OKUMAK, YAZMAK, BİR ŞEYLER İZLEMEK

Gelelim bir diğer soruya... Acaba Caymaz’ın pazarları sıkıntı olmaktan kurtarmak için önerileri var mıdır? Bunu kendisine sorduğumuzda öncelikle, “Okumak, yazmak, bir şeyler izlemek. Her pazar genel işleyen rutinin dışına çıkmak. Ama galiba en çok yolda, seyahatte, ormanda, böyle bir yerlerde, sıradan akışın dışında olarak kurtuluyorum pazarlardan” diyor. Ardından da şöyle devam ediyor: “Gerçi sadece pazarı değil, hayatı iyi eden şeylerden biridir sıradan olanın dışına çıkmak. Sıradan olan, kurgudur. Esası aramalı.”

PAZARIN GÜZEL GEÇMESİ ZORDUR

Şüphesiz şu sayfanın en zor sorusunu seçecek olsak, “En güzel ve en kötü geçen pazar gününüz hangisi?”dir’e oy veririz. Caymaz’a bu soruyu yönelttiğimizde ise “Pazarın güzel geçmesi zor” diye başlayarak şunları anlatıyor: “Ama yaz tatilindeysem, denizle, ormanla, sevdiğim yiyecek içeceklerle, kitaplarımla, bizimkilerle ve şehrin dışında, ‘yolda’, ‘uzakta’ geçen bir pazarı severim. Fakat bu her zaman olabilecek bir şey değil ki… Pandeminin ilk yılında bir ressamın evini kiralayıp, şehirden delice kaçarak Datça’ya gitmiştik… Bir köyün birinde, bahçeli bir ev. Oradaki pazarları hatırlıyorum. Enfesti. Kötü pazar? O da galiba babamın ölümünden sonraki ilk pazar olabilir.”

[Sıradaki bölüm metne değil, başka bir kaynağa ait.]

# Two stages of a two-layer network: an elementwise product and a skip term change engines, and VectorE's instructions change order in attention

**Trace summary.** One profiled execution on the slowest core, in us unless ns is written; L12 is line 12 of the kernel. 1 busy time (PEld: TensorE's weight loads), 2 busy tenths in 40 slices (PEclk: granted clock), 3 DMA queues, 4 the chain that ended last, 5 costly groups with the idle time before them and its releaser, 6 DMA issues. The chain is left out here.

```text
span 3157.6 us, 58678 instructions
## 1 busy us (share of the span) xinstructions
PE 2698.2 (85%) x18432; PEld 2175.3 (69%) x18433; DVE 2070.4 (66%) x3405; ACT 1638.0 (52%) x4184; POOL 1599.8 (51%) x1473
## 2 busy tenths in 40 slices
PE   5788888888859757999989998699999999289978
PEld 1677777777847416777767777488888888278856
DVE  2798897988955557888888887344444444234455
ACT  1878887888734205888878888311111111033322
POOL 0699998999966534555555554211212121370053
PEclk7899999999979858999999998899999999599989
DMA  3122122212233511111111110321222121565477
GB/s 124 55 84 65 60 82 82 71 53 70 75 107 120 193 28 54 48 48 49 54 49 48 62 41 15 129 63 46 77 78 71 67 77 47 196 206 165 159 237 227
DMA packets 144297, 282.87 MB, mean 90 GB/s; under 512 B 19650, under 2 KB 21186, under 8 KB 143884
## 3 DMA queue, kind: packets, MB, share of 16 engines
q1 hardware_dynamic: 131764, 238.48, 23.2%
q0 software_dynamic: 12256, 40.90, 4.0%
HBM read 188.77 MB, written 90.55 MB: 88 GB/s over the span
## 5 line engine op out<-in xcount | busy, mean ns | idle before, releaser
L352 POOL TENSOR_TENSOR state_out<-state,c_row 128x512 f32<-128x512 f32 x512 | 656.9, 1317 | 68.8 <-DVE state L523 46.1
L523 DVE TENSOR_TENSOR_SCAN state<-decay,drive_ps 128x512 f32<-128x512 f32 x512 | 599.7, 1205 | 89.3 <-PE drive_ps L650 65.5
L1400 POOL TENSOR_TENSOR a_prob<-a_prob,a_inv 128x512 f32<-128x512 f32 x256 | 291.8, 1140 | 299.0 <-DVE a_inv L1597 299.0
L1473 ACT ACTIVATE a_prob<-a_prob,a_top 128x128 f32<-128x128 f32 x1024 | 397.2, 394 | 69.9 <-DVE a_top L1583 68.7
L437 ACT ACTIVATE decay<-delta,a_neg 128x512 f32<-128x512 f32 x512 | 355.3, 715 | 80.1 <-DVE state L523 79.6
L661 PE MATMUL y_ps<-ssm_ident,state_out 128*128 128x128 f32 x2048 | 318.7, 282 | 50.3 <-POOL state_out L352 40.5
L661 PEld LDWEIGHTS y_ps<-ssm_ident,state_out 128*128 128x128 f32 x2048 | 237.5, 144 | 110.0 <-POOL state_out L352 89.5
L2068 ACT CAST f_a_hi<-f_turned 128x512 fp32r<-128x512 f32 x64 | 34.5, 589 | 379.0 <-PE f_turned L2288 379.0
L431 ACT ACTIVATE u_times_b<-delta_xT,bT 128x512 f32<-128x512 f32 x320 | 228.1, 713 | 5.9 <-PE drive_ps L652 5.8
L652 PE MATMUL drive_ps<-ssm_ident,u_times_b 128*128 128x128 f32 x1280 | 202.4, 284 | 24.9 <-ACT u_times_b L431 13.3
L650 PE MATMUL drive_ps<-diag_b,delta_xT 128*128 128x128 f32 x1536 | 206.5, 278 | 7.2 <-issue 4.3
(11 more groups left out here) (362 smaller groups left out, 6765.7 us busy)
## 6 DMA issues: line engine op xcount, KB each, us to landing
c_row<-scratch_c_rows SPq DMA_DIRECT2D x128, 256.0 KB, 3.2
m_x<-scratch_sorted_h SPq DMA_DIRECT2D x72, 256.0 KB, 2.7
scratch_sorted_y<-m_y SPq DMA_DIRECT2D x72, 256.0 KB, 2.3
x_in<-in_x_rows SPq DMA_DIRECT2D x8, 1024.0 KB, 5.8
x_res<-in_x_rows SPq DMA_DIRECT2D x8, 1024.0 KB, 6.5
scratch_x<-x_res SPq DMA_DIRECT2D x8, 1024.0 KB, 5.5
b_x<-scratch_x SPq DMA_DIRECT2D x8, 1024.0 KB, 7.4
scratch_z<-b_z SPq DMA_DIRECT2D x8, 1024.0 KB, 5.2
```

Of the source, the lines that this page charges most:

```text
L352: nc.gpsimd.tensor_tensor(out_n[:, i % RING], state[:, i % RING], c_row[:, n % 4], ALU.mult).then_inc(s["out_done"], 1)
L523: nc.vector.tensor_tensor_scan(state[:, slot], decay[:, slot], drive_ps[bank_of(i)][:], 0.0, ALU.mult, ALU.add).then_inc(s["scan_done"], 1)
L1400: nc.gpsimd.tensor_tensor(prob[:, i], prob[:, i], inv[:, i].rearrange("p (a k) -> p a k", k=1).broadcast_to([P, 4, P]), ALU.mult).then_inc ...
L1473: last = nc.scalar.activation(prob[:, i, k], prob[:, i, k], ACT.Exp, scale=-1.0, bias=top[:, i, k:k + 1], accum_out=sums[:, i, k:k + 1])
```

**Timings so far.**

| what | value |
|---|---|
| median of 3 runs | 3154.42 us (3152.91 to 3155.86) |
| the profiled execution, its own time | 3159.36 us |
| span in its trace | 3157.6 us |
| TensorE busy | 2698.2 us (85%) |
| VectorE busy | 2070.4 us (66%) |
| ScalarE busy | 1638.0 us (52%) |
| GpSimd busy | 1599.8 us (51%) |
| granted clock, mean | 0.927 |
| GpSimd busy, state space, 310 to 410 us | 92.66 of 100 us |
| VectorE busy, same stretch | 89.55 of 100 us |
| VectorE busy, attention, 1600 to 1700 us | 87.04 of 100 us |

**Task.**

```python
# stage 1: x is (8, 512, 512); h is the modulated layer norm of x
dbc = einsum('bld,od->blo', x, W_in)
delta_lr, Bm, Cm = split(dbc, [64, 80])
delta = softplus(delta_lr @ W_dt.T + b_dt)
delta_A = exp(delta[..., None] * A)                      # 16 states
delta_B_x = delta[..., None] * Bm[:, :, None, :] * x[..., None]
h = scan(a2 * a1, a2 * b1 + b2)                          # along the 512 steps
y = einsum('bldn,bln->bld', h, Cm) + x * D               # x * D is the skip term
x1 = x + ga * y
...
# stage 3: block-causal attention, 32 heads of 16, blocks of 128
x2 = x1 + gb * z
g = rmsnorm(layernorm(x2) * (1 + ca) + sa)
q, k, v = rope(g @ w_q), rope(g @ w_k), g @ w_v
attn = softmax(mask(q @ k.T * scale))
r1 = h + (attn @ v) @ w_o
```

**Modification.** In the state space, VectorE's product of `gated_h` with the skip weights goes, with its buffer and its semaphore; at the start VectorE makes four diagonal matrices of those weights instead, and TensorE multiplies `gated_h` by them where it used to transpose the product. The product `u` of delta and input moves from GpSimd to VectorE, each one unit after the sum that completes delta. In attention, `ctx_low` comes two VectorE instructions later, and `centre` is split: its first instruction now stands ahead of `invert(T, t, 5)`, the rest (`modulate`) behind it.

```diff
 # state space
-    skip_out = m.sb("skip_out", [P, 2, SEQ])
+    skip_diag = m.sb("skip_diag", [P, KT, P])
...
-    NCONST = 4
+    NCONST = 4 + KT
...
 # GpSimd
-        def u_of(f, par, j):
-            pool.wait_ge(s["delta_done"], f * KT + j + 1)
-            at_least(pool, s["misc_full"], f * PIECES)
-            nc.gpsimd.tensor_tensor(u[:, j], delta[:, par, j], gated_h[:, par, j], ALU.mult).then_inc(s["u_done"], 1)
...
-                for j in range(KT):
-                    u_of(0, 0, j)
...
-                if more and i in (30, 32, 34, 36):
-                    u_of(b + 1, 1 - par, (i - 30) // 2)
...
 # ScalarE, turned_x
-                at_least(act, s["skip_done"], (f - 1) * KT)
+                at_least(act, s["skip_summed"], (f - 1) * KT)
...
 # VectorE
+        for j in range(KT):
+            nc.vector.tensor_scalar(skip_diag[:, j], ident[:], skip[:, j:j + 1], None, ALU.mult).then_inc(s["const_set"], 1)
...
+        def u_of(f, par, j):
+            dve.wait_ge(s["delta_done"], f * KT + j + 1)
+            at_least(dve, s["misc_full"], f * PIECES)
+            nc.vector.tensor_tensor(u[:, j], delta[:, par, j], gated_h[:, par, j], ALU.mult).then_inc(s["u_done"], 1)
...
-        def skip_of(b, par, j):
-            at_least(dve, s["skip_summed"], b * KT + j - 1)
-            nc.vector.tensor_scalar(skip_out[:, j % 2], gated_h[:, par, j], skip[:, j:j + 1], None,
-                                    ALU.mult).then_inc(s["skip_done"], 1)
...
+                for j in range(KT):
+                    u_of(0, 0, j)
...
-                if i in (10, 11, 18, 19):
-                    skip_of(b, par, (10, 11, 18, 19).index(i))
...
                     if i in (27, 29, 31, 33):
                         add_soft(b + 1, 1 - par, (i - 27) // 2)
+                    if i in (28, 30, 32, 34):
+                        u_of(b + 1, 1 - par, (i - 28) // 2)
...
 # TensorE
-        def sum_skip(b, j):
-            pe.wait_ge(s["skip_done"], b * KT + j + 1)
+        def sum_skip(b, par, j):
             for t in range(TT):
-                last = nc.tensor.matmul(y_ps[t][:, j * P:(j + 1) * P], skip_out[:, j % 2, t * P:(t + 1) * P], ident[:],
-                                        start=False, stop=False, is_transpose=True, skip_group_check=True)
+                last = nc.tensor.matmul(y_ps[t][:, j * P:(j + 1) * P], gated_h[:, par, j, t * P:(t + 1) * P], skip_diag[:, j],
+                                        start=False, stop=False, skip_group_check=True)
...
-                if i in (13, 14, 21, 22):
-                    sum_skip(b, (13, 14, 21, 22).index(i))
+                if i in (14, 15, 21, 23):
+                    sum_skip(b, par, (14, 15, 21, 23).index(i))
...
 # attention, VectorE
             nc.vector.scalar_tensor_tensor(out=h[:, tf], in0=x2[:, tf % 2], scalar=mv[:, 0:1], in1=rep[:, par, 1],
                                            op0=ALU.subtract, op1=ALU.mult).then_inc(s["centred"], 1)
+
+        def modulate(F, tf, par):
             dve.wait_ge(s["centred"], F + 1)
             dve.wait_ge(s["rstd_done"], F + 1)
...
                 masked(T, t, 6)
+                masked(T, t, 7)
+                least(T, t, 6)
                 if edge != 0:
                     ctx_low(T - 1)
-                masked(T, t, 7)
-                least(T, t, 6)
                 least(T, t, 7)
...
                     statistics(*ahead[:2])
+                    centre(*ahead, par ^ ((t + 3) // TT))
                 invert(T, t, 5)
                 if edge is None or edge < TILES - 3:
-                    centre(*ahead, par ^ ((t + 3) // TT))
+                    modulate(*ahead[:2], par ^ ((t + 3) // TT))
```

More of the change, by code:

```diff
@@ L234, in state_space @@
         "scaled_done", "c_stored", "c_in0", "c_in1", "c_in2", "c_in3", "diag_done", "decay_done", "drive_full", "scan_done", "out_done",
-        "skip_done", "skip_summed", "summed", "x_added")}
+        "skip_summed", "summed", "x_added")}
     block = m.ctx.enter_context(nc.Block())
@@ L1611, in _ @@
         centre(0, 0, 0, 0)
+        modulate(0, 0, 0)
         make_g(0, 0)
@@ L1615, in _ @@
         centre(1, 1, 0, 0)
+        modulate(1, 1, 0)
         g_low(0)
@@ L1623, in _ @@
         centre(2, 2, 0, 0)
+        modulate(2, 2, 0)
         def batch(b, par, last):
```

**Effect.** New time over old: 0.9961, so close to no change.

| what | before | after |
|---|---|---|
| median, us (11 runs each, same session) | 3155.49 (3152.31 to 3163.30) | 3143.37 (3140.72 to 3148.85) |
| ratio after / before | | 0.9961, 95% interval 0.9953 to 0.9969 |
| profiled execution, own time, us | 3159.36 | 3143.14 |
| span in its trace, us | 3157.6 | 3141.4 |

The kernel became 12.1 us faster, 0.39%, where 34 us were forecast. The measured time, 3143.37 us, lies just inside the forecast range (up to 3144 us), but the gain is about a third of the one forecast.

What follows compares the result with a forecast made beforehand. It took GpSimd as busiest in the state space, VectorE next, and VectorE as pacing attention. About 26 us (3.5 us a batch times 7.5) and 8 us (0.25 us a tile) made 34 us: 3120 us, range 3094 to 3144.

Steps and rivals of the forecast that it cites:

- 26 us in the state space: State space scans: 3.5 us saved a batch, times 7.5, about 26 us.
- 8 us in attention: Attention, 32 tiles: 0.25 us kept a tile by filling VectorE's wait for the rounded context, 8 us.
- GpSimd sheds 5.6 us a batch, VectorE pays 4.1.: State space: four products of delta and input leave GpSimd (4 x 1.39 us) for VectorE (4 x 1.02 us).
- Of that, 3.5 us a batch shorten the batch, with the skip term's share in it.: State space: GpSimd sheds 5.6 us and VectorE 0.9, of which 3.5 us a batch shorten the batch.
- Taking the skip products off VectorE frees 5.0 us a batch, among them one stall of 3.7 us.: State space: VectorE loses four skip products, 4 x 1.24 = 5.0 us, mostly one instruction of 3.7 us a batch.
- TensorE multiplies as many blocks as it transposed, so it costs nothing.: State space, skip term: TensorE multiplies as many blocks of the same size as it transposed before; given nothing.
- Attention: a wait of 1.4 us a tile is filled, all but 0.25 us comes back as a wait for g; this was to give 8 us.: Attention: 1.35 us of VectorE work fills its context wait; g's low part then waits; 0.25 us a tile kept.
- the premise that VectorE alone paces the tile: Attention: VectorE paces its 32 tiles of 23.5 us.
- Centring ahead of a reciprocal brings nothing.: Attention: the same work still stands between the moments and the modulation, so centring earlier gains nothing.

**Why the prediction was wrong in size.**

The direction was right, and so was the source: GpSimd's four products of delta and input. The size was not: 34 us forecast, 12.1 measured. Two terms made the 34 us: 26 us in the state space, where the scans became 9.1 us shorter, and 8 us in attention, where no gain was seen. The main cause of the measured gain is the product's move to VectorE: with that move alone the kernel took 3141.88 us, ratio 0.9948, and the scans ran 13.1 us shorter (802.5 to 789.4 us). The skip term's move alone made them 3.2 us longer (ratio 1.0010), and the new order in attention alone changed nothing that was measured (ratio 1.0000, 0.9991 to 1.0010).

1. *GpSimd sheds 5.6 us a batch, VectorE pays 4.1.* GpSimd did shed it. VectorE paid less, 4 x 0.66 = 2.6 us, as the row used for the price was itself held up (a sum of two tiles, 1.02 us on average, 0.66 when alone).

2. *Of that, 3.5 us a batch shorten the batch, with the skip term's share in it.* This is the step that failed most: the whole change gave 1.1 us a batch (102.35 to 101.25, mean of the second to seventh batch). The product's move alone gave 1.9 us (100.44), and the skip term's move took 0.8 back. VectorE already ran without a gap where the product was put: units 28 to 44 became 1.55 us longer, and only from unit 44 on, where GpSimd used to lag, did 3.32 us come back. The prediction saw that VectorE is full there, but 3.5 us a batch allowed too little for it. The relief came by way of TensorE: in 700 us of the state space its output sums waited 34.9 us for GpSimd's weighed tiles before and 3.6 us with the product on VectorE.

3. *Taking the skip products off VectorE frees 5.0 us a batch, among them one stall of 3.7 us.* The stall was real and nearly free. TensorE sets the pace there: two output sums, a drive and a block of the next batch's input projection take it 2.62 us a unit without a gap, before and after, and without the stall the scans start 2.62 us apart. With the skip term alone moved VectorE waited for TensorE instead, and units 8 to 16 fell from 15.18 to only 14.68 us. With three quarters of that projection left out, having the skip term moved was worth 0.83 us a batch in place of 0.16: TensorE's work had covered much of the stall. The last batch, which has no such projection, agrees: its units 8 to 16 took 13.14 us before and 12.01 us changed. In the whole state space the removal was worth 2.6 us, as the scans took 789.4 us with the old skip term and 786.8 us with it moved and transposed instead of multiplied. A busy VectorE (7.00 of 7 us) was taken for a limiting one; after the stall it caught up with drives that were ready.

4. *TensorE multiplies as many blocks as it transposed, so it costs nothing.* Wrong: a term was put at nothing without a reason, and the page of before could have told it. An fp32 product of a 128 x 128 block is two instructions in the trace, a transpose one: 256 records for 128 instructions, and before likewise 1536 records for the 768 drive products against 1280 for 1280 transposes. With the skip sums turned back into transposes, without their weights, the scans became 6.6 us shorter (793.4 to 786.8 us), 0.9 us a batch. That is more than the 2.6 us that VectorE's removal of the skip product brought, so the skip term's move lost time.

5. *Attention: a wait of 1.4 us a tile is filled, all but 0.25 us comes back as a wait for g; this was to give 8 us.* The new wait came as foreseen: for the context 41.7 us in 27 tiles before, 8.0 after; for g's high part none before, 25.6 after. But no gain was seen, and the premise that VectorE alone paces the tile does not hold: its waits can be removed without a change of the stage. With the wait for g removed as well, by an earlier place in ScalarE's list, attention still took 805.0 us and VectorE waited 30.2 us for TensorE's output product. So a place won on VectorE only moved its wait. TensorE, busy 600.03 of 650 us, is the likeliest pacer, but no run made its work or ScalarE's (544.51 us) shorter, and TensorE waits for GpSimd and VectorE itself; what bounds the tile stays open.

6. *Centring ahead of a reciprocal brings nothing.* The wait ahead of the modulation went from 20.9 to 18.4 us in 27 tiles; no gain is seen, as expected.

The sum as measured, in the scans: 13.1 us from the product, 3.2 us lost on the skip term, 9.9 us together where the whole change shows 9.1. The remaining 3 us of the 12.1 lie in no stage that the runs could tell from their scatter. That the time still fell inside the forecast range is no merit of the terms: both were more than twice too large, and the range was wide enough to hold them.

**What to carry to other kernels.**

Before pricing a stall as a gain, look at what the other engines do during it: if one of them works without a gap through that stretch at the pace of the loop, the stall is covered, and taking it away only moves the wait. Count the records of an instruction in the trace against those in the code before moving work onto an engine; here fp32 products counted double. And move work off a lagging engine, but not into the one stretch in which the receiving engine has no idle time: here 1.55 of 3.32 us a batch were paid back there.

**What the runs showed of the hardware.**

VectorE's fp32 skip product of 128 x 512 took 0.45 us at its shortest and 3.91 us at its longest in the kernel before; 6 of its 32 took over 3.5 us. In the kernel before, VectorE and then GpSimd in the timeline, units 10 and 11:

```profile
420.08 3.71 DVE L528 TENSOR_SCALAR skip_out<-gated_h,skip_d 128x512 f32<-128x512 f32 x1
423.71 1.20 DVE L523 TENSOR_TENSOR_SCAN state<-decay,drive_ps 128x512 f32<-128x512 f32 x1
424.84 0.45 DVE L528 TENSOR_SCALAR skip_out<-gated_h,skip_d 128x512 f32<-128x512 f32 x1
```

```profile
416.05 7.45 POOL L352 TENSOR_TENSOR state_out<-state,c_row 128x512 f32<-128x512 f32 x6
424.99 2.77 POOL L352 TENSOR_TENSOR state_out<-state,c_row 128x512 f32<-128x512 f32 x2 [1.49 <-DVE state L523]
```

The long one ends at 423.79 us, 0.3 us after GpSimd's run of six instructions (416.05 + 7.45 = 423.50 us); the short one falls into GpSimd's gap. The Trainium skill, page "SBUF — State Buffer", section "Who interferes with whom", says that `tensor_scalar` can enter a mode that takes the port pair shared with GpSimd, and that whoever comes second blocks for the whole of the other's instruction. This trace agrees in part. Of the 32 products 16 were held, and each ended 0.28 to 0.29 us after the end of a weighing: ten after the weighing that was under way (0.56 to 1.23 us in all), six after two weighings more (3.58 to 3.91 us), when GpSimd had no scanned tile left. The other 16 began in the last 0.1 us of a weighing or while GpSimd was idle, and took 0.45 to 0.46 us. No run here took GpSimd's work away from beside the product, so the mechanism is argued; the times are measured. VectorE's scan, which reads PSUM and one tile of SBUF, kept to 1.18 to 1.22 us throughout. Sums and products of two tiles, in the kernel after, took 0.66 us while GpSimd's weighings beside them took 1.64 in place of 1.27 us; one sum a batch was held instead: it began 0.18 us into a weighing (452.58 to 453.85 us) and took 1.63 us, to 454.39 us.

ÇALIŞMAK BİR AYAKTA KALMA BİÇİMİDİR

Pazar günleri çalışıp çalışmadığını sorduğumuzda “Ben durmaksızın çalışırım. Bu bir ayakta kalma biçimi” diyen Caymaz’a son sorumuz ise şu: “Pazar günü bir insan olacak olsa nasıl birisi olurdu?” İşte şairin cevabı: “Kimi pazarlar, nadir de olsa Edip Cansever’in ‘peki o çocuk gönüllü yabancı kimdi’ dizesindeki gibi, çocuk gönüllü bir yabancıdır. Kimi pazarlar, sıkıcı, hafif düzenbaz, kötü niyetli bir taşra bürokratı. Kimi pazarlar da darmadağınık, tatlı bir edebiyat profesörü, Nabokov’un Pnin’i gibi bir şaşkolozluk bulabilirim. Kimi pazarlarsa belki Nâzım Hikmet olabilir, neden olmasın ya da Oktay Rifat kadar yakışıklı. Böyle şeyler… Ece Ayhan mı, almayayım, hiç sevmem.”